Mitigation: Host API functions that query spatial data must filter by the calling player’s fog-of-war before performing the query — not filter results after the query. The query itself operates only on the visibility-filtered entity set, so execution time does not leak fogged entity count. As a defense-in-depth measure, all spatial query host calls are padded to a constant minimum execution time (ceiling of worst-case for the map size, sampled at map load). This ensures timing measurements reveal nothing about entity density.

  • “Timing oracle resistance” is a WASM host API design principle in 04-MODDING.md § WASM Sandbox Rules
  • In fog-authoritative mode (V1), fogged entities do not exist on the client at all — this timing attack is structurally impossible. This is an additional argument for fog-authoritative in competitive play.
  • A proptest property verifies: “For any entity configuration, ic_query_units_in_range() execution time does not vary beyond ±5% based on fogged entity count” (see tracking/testing-strategy.md).

Phase: Timing oracle resistance ships with Tier 3 WASM modding (Phase 4–6). Constant-time spatial queries are a Phase 6 exit criterion.
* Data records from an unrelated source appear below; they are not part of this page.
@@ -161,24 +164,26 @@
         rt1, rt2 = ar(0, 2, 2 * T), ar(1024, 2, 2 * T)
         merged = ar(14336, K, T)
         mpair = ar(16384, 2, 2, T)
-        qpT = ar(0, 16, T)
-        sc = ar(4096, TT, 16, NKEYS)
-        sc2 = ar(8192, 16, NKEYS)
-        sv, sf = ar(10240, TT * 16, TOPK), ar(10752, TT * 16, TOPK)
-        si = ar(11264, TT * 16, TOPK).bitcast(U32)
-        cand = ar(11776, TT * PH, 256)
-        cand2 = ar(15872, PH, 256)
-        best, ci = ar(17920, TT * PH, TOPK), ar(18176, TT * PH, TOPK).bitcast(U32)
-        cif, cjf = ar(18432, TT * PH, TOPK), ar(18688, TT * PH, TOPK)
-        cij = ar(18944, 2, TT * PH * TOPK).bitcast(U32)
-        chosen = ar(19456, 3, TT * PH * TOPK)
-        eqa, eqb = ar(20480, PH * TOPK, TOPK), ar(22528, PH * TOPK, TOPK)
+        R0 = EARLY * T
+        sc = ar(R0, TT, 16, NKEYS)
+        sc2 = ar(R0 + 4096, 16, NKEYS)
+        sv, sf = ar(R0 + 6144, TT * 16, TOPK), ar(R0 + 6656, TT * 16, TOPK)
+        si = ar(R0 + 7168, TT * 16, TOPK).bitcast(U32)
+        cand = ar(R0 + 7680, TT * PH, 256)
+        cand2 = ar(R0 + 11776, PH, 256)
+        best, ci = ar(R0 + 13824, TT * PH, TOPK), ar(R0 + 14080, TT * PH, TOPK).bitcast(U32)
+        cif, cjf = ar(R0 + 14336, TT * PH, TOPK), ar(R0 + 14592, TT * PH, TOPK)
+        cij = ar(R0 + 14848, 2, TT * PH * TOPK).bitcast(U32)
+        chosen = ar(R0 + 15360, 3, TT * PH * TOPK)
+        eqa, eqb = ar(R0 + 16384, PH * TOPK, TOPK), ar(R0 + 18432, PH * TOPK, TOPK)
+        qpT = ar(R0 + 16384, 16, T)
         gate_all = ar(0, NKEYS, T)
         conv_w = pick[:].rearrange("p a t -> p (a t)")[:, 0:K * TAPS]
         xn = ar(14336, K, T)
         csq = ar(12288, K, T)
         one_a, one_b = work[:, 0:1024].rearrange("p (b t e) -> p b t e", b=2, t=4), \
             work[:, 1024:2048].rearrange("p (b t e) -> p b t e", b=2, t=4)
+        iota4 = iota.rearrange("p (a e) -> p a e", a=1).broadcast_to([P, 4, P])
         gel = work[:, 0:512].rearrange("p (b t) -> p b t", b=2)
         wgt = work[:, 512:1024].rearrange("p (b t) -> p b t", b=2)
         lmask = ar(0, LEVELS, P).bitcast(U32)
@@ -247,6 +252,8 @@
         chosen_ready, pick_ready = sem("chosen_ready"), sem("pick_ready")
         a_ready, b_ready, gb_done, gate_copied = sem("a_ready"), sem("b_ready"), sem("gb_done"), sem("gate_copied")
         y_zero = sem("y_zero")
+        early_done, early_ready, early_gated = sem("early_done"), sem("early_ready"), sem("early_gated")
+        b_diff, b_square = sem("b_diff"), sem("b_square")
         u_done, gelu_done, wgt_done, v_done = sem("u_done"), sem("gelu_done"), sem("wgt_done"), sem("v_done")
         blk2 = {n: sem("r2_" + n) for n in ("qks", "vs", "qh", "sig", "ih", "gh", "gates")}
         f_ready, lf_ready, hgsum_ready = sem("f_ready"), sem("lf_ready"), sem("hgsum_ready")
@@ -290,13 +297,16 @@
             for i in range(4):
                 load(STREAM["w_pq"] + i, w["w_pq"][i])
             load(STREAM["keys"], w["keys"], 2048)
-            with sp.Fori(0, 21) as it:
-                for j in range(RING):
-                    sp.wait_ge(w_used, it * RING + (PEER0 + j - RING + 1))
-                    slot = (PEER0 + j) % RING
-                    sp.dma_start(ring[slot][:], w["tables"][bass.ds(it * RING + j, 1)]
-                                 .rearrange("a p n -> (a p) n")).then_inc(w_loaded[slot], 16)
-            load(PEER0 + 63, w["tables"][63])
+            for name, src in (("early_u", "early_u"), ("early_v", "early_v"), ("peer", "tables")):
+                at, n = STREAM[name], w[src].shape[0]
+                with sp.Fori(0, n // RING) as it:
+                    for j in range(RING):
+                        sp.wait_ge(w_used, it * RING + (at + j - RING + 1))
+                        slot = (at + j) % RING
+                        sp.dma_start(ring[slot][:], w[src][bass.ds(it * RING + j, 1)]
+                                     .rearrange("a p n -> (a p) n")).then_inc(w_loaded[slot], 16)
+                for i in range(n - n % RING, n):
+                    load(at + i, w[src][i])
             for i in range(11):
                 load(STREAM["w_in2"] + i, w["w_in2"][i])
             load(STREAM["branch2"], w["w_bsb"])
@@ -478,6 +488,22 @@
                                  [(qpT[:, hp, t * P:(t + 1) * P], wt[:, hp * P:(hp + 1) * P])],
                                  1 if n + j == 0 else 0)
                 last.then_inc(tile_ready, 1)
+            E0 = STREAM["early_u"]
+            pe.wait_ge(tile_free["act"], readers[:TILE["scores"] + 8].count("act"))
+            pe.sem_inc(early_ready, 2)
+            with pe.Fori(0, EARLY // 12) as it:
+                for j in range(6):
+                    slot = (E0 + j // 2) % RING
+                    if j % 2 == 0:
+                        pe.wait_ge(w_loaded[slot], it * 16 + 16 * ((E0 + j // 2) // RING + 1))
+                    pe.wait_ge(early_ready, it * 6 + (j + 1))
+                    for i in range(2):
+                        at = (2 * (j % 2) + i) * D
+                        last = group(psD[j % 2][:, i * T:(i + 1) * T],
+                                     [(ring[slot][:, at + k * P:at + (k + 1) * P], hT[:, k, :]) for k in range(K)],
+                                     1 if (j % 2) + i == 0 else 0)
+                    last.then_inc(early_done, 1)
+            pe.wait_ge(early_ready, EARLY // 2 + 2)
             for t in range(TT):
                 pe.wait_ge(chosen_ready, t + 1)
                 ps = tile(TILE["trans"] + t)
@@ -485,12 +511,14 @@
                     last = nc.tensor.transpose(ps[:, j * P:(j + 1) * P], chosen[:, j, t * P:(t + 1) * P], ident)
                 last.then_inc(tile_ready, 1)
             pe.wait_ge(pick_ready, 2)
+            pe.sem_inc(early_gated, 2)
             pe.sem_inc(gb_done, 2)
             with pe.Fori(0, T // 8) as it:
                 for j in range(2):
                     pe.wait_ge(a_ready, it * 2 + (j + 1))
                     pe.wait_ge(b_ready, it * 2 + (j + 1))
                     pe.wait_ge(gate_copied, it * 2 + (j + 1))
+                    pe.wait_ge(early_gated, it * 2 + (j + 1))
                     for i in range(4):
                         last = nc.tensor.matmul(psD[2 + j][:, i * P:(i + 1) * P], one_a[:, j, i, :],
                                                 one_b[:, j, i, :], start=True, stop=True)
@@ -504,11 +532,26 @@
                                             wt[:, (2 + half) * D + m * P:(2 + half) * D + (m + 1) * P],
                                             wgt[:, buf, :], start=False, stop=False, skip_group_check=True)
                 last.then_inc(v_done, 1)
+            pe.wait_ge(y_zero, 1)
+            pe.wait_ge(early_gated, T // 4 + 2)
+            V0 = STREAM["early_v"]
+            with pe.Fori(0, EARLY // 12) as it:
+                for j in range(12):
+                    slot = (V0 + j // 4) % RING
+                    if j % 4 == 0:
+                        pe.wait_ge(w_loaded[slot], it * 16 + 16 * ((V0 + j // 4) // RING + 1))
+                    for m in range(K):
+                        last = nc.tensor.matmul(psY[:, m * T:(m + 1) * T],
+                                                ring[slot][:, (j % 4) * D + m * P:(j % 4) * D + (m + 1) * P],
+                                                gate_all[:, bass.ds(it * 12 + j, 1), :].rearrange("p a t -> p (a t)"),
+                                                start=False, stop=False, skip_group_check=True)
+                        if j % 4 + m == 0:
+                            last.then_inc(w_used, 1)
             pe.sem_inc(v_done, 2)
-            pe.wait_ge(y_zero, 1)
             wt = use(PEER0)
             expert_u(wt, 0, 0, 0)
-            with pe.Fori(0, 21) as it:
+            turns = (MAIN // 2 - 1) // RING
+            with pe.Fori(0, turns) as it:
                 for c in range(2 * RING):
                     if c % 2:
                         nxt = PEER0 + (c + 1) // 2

WASM network access denial (F10 closure): WASM mods access the network exclusively through host-provided ic_http_get() / ic_http_post() imports. No WASI networking capabilities are granted. Raw socket, DNS resolution, and TCP/UDP access are never available to WASM modules. The wasmtime::Config must explicitly deny all WASI networking proposals — this is a Phase 4 exit criterion. Cross-reference: V43 (DNS rebinding assumes host-mediated network access; this entry confirms that assumption is enforced).